To show that $X = (0,1]$ is complete with respect to the metric $e $ where $e(x,y) = |\frac{1}{x} - \frac{1}{y}|$. Show that $X = (0,1]$ is complete with respect to the metric $e $ where  $e(x,y) = |\frac{1}{x} - \frac{1}{y}|$.
My proof: let $(x_n)$ be Cauchy in $(X,e)$. Let $(t_n) := \frac{1}{(x_n)}$. Then $(t_n)$ is Cauchy in $[1, \infty )$. Hence there exist a $t \in [1, \infty )$ such that $t_n \to t$ and this implies that $x_n \to 1/t$ in $(X,e)$. Thus....
Is the line of proof ok??
 A: The idea is OK, but should be formalised a bit more.
Let $Y = [1,\infty)$ with the Euclidean metric $d$. Clearly, $Y$ is complete
as it is a closed subset of the complete $\mathbb{R}$ in the Euclidean metric.
Then $f(x) = \frac{1}{x}$ from $(X,e)$ to $(Y,d)$.
Then $d(f(x), f(y)) = |f(x) - f(y)| = |\frac{1}{x} - \frac{1}{y}| = e(x,y)$ for all $,y \in X$. So $f$ is an isometry. In particular, it is continuous, both ways, the same formula $g(x) = \frac{1}{x}$ defines an isometry from $(Y,d)$ to $(X,d)$.
So if $(x_n)$ is Cauchy, then $(t_n) = f(x_n)$ is Cauchy in $(Y,d)$, from being an isometry. And $(Y,d)$ is complete, so it has a limit $t$ and continuity of $g$ then garantuees $g(t_n) = (x_n)$ converges to $g(t)$ in $(X,e)$.
A: I think what you're trying to say is this: if two metric spaces are isomorphic (that is, there exists a set bijection between them that plays well with the two metrics), then if one is complete then so is the other one. This is a true fact (it's a good exercise to prove it).
And you're also saying that the map from $X$ in this problem, to $[1,\infty)$ with the usual Euclidean metric, given by $x\mapsto \frac1x$ is a metric space isomorphism. This is also true, and almost trivial to prove given the definition of $X$'s metric.
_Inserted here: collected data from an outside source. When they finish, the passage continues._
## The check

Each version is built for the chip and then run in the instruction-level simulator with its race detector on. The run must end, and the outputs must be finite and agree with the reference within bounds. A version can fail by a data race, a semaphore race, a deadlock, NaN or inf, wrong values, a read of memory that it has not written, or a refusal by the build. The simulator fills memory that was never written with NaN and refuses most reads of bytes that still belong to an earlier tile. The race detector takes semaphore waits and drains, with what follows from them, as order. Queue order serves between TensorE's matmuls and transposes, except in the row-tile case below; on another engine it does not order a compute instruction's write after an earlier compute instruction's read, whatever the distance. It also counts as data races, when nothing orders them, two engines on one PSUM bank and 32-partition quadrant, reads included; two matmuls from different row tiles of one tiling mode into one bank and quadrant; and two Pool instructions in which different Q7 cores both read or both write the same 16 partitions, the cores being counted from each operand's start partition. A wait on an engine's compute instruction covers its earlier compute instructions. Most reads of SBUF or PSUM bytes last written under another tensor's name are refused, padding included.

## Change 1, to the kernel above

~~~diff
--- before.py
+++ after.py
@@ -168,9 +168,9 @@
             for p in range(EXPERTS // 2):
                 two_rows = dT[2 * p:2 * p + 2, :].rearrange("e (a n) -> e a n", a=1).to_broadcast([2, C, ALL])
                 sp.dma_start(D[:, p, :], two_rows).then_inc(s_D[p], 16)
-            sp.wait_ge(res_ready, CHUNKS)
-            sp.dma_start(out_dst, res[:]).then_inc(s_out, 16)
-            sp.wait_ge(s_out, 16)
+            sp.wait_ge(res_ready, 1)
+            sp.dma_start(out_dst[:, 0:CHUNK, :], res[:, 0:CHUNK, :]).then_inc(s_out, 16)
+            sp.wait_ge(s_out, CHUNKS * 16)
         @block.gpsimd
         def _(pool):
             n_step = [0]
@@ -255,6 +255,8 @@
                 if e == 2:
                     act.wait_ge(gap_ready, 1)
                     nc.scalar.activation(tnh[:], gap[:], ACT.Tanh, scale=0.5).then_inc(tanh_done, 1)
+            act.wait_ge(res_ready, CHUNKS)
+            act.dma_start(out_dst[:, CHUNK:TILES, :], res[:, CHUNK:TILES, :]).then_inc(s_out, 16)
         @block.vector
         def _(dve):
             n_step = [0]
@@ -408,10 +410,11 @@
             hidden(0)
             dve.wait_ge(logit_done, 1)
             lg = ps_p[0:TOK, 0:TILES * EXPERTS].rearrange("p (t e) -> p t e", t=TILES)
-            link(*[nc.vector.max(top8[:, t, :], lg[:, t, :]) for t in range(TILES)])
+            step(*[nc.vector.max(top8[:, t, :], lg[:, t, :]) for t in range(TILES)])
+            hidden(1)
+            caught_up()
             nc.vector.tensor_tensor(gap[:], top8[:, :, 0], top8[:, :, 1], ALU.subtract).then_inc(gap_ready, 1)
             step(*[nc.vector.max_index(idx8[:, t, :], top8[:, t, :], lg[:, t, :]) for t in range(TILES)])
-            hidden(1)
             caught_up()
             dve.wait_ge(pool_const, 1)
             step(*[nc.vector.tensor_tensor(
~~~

A: You need to fill in some important details, but the basic idea is fine. You might start like this:

Let $\langle x_n:n\in\Bbb N\rangle$ be a Cauchy sequence in $\langle X,e\rangle$. For $n\in\Bbb N$ let $t_n=\frac1{x_n}$. Then by definition for each $\epsilon>0$ there is an $n_\epsilon\in\Bbb N$ such that $|t_m-t_n|<\epsilon$ whenever $n\ge n_\epsilon$. But that means that $\langle t_n:n\in\Bbb N\rangle$ is Cauchy in $\Bbb R$ with the usual metric, which is complete, so $\langle t_n:n\in\Bbb N\rangle$ converges to some $t\in\Bbb R$.

To finish, show that $t\ge 1$, let $x=\frac1t\in X$, and show that $\langle x_n:n\in\Bbb N\rangle$ converges to $x$ in $X$.